DATA SHOWN

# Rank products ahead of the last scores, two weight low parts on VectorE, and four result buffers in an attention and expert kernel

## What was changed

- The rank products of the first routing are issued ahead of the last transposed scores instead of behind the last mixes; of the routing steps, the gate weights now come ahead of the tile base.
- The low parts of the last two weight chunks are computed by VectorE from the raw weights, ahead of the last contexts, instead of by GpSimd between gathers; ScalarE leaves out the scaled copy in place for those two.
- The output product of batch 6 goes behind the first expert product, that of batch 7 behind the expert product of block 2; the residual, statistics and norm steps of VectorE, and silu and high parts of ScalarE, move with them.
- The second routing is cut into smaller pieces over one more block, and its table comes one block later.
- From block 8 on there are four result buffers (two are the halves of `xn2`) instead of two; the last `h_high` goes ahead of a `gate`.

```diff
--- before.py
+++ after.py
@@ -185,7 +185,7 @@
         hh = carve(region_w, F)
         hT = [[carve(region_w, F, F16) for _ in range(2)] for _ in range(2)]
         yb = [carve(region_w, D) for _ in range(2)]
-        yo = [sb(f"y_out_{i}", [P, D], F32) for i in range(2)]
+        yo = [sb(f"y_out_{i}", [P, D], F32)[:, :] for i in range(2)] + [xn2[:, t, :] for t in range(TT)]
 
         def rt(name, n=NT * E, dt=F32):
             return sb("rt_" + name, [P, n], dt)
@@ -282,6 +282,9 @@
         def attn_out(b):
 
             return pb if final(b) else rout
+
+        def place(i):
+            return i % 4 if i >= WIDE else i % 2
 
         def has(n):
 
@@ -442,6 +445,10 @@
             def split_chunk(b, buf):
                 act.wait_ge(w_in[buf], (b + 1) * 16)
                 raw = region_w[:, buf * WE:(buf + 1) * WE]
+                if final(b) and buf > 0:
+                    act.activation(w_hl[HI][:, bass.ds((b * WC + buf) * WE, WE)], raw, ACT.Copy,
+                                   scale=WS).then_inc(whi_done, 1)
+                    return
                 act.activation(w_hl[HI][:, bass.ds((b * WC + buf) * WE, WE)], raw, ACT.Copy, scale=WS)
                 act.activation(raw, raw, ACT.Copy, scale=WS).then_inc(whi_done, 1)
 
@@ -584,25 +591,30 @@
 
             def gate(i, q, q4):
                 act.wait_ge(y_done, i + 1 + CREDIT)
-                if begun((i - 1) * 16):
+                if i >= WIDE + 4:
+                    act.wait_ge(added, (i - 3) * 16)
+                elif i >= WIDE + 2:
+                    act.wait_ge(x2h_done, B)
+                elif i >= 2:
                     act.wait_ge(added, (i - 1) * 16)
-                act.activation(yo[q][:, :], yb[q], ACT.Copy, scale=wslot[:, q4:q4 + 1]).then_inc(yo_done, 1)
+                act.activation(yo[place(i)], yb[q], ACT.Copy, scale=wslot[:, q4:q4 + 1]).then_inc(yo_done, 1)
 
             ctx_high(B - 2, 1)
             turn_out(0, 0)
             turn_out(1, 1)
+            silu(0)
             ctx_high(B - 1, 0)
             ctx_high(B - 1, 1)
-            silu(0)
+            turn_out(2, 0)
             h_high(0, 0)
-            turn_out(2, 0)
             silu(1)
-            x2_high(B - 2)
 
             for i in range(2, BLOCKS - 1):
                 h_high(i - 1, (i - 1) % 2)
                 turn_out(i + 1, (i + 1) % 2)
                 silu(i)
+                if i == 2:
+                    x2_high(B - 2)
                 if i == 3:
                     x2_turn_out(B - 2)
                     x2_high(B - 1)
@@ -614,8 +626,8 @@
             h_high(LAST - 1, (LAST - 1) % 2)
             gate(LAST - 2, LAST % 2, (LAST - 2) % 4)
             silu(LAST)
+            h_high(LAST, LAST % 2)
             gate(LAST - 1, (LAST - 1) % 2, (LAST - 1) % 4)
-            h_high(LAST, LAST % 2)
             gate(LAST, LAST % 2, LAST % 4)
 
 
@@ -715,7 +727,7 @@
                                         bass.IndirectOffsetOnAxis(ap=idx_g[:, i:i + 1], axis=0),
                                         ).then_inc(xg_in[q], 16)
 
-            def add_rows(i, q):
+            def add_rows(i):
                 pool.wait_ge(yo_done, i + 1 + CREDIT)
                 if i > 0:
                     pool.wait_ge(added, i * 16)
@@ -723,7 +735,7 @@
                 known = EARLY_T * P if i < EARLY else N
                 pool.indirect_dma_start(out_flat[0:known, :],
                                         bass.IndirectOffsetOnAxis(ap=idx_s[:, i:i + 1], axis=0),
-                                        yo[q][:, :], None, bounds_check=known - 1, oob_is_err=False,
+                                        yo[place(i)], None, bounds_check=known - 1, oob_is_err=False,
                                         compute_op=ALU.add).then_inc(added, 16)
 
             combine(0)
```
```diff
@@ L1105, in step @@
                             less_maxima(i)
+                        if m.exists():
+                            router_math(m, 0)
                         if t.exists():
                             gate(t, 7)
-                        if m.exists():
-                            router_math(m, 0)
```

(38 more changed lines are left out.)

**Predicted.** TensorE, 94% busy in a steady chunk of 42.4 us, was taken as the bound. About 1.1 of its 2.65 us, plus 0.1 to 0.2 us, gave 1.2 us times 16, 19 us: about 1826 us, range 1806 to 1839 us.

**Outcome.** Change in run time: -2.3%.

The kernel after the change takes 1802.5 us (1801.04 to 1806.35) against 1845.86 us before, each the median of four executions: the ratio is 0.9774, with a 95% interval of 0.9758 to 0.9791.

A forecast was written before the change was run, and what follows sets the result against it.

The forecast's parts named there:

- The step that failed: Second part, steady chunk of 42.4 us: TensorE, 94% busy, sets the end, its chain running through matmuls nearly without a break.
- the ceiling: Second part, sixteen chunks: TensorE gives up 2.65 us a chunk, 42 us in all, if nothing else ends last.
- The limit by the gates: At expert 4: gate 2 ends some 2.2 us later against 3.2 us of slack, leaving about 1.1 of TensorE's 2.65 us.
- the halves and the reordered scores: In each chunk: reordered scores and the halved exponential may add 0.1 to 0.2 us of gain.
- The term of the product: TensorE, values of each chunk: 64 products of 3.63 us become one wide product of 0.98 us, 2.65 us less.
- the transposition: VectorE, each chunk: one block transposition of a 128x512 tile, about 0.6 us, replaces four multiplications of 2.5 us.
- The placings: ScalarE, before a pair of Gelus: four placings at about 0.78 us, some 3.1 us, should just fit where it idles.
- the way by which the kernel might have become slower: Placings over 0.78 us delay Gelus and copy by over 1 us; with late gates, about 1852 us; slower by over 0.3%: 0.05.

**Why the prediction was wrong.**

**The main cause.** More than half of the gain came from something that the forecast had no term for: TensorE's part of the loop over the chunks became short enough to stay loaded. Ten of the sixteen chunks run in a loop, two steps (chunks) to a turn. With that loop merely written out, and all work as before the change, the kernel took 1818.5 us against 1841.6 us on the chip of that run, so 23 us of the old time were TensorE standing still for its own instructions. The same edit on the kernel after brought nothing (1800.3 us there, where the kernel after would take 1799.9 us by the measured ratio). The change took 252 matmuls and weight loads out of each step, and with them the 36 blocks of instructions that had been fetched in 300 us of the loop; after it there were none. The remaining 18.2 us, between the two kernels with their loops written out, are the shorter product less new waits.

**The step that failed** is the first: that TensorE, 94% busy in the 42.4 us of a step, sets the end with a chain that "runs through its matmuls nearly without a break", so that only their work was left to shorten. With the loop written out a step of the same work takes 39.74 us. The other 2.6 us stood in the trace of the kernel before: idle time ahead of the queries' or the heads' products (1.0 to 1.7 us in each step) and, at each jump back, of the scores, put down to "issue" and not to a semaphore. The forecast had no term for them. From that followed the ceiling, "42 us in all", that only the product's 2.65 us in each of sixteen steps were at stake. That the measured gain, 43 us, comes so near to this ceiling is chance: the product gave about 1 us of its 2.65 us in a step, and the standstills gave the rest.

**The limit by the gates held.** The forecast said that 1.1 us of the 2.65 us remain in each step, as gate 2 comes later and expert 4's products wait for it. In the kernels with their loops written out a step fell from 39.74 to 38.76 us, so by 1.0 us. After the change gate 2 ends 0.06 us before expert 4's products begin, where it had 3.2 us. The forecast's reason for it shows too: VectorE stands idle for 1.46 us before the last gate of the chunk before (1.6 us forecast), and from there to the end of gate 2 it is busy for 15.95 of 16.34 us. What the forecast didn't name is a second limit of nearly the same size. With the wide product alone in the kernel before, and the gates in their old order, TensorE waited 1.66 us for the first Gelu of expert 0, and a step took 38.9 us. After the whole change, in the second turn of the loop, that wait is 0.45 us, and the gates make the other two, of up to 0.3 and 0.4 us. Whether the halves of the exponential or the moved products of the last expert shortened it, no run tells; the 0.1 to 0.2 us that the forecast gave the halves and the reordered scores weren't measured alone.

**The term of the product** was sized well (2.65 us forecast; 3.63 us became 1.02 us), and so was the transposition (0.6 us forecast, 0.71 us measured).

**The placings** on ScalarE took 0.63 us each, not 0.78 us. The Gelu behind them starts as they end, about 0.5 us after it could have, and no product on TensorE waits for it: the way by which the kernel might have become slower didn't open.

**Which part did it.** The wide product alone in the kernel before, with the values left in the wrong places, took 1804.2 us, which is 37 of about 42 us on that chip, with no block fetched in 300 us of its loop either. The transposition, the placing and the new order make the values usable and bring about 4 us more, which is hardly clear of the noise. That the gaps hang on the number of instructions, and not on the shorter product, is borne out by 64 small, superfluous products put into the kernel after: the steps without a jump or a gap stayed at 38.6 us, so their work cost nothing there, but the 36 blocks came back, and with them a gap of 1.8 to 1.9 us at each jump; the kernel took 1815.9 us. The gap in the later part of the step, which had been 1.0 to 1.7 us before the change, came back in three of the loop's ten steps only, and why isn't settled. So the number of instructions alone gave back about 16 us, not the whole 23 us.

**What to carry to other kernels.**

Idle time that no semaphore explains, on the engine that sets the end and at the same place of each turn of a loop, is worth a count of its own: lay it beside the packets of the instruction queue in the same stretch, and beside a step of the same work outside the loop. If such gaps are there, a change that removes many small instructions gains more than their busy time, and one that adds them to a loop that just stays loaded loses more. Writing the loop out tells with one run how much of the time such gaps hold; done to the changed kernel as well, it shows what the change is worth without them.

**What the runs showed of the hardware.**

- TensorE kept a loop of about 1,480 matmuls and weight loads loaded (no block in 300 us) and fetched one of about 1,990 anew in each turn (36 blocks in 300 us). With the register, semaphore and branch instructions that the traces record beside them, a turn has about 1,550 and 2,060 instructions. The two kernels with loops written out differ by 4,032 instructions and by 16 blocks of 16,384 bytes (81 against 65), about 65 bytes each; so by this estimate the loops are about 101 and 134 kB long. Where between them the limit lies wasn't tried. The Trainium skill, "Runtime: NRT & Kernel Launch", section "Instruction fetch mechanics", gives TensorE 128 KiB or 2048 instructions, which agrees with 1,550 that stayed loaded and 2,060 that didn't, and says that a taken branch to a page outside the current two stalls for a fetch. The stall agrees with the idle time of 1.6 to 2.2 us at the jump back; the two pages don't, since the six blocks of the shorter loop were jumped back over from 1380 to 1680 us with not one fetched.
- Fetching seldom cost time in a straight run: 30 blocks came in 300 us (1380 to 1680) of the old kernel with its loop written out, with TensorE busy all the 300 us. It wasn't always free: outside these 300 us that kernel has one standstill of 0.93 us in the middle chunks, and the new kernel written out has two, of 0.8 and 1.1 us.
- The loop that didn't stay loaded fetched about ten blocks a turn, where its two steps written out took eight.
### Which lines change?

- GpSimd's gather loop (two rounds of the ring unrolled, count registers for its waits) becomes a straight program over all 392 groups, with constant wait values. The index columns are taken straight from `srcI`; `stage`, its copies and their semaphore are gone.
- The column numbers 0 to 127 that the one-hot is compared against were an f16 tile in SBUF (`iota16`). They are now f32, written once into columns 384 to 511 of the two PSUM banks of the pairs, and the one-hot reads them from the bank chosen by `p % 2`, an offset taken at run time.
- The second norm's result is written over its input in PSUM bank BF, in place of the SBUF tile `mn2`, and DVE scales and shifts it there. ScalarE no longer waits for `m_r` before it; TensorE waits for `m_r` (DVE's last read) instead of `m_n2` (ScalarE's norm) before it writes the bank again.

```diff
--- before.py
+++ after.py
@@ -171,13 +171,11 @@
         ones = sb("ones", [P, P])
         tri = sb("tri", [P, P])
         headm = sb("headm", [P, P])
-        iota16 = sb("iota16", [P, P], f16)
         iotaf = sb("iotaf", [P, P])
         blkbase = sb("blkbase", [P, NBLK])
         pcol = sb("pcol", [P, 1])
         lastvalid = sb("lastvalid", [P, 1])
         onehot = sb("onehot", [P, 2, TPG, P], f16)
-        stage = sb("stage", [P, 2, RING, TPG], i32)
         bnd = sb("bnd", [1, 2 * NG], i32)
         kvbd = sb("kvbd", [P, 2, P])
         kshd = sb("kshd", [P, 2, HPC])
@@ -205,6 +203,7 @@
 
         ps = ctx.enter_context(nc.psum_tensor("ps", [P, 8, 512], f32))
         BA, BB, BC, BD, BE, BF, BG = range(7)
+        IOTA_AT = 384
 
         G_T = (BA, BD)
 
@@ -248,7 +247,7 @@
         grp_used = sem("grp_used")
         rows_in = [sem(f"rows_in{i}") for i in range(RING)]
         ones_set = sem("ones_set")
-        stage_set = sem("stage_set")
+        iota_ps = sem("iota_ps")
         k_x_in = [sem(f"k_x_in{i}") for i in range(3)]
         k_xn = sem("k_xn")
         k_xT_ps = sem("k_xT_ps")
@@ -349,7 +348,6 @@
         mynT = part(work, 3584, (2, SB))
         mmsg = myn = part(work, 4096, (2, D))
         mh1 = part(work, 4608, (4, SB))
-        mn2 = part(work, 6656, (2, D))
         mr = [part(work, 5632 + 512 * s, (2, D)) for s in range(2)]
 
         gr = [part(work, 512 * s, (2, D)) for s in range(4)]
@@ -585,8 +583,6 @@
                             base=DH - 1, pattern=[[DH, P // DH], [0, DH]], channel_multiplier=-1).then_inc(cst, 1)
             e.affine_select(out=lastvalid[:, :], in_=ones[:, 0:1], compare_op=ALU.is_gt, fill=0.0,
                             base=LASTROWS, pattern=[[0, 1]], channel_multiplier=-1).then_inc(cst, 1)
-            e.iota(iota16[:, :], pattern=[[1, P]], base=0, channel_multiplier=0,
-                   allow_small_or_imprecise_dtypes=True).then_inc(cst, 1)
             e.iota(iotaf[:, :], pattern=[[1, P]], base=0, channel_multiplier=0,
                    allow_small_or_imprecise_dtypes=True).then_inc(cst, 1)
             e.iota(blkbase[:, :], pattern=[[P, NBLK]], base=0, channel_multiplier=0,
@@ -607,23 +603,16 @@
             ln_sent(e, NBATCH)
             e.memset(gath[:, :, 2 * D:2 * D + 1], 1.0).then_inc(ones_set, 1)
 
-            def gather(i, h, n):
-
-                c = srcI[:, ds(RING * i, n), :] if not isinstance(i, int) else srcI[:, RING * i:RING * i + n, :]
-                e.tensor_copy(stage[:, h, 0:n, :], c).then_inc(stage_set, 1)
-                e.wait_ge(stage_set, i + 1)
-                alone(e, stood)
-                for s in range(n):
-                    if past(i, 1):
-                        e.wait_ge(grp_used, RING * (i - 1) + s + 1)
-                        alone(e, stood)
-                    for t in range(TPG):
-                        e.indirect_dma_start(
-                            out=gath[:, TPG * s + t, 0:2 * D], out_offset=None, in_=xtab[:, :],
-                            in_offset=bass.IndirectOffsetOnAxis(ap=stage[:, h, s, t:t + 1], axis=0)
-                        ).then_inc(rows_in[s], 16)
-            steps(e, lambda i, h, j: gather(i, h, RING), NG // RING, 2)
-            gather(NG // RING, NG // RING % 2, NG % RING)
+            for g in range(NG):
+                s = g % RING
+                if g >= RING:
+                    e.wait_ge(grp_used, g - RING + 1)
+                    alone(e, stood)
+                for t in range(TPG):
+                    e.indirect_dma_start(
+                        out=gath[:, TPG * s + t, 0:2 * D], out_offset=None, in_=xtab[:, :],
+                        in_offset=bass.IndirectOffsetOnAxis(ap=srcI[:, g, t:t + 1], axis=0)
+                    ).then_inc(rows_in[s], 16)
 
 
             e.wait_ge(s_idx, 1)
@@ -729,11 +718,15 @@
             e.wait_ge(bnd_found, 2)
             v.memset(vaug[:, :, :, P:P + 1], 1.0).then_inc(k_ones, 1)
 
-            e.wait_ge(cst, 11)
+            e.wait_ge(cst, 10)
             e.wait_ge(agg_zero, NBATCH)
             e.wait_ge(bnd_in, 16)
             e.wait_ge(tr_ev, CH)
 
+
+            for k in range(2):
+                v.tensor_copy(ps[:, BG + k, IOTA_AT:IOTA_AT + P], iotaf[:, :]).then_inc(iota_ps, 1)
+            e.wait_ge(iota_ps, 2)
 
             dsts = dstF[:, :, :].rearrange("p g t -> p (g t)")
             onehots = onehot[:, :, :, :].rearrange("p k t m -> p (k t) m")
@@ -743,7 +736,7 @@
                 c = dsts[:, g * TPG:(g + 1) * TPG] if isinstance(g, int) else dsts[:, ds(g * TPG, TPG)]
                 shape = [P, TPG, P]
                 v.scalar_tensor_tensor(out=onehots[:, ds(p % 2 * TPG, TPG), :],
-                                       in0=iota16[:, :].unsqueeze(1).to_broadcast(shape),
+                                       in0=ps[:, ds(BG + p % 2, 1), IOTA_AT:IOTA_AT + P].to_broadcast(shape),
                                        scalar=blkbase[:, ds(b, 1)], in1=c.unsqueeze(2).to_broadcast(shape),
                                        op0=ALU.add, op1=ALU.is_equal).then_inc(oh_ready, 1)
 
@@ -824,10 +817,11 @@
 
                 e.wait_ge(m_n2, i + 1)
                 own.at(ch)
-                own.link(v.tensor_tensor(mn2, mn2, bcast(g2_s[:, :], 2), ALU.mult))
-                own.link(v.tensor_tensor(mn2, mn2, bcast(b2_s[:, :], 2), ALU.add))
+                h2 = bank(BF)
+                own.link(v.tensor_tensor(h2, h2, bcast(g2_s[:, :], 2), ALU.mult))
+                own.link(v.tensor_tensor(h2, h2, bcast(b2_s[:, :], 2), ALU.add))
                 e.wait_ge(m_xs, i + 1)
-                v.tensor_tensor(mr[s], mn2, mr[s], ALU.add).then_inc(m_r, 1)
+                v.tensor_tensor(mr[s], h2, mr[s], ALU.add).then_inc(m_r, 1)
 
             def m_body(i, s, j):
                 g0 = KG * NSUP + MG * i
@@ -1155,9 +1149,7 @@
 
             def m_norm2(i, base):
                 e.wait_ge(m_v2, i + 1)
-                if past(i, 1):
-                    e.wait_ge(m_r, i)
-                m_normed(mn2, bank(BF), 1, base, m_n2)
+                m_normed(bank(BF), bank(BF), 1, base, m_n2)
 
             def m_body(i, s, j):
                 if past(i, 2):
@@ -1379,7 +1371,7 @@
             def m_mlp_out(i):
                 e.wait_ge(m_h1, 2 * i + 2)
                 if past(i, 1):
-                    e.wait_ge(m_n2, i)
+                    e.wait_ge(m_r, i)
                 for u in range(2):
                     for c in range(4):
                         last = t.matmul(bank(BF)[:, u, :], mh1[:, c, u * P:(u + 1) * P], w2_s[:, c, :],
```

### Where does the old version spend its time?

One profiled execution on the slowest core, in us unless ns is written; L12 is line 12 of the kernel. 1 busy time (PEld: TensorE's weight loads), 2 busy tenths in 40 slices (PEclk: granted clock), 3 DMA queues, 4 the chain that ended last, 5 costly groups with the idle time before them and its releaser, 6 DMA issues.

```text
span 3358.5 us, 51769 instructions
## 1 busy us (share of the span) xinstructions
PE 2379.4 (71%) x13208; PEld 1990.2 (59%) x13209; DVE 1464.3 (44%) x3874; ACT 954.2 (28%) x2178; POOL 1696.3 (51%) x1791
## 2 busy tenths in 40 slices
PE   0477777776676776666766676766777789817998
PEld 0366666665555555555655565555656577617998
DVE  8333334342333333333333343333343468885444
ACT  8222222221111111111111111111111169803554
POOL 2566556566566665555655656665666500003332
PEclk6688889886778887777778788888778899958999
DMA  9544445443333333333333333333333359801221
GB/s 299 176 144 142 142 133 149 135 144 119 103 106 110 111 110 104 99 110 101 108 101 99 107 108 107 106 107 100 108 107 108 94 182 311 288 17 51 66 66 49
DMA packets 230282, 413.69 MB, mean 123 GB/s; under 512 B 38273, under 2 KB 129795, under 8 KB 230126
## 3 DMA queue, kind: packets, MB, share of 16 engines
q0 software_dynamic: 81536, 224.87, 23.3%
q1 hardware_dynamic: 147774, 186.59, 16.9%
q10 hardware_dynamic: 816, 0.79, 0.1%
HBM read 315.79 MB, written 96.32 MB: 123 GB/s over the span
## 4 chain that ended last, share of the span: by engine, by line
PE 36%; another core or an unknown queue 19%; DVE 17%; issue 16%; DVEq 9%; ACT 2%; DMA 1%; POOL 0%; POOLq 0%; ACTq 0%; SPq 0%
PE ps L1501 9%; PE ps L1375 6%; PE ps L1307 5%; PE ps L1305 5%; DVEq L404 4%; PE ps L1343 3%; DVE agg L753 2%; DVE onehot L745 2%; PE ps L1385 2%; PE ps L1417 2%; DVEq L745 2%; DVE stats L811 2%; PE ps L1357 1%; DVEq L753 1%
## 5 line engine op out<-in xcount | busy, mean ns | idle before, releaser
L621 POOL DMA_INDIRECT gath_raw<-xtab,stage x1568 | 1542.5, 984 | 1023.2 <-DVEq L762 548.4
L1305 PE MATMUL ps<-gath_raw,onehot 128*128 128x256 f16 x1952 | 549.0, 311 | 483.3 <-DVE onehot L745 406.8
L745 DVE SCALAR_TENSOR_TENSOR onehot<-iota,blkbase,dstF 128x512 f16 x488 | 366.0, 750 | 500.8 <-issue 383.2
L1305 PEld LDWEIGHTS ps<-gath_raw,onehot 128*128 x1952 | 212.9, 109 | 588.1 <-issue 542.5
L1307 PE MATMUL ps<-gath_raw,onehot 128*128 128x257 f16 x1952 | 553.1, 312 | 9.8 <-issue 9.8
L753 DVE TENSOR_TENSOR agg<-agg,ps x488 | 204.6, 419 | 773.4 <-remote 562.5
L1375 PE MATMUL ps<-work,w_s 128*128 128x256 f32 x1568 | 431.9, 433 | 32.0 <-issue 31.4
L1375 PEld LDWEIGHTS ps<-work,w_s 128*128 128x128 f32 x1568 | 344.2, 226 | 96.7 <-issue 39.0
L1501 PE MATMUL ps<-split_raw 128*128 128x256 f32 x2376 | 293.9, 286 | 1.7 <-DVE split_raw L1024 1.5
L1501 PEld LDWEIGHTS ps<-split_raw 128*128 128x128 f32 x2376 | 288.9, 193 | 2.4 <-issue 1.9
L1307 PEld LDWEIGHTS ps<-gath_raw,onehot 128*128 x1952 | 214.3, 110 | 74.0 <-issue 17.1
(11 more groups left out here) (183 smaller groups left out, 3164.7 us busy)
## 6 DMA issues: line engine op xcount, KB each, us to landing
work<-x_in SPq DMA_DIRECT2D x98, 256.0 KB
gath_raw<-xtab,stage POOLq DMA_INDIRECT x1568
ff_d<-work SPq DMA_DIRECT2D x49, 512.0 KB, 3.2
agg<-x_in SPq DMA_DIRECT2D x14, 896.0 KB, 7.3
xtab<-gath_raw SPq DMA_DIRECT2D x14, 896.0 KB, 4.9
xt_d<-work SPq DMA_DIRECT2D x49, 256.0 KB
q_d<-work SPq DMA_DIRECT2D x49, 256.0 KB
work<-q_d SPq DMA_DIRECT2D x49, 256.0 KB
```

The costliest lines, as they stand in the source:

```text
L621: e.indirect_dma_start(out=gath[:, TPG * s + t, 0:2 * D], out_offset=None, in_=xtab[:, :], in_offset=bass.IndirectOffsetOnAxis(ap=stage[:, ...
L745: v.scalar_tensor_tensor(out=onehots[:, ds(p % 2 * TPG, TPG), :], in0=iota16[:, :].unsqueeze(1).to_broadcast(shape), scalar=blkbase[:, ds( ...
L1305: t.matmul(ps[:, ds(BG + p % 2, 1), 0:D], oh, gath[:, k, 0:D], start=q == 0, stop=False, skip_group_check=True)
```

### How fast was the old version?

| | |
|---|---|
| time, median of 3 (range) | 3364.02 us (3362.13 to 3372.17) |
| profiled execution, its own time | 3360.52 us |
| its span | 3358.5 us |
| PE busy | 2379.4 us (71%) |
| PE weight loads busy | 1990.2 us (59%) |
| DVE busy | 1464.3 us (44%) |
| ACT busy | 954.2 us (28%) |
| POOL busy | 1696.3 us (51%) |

AIM OF THE TASK
Proceeding from the line containing "- the way by" through the line containing "prediction was wrong.**", transcribe the lines above exactly, both end lines included.

OUTPUT OF THE EXERCISE
- the way by which the kernel might have become slower: Placings over 0.78 us delay Gelus and copy by over 1 us; with late gates, about 1852 us; slower by over 0.3%: 0.05.

**Why the prediction was wrong.**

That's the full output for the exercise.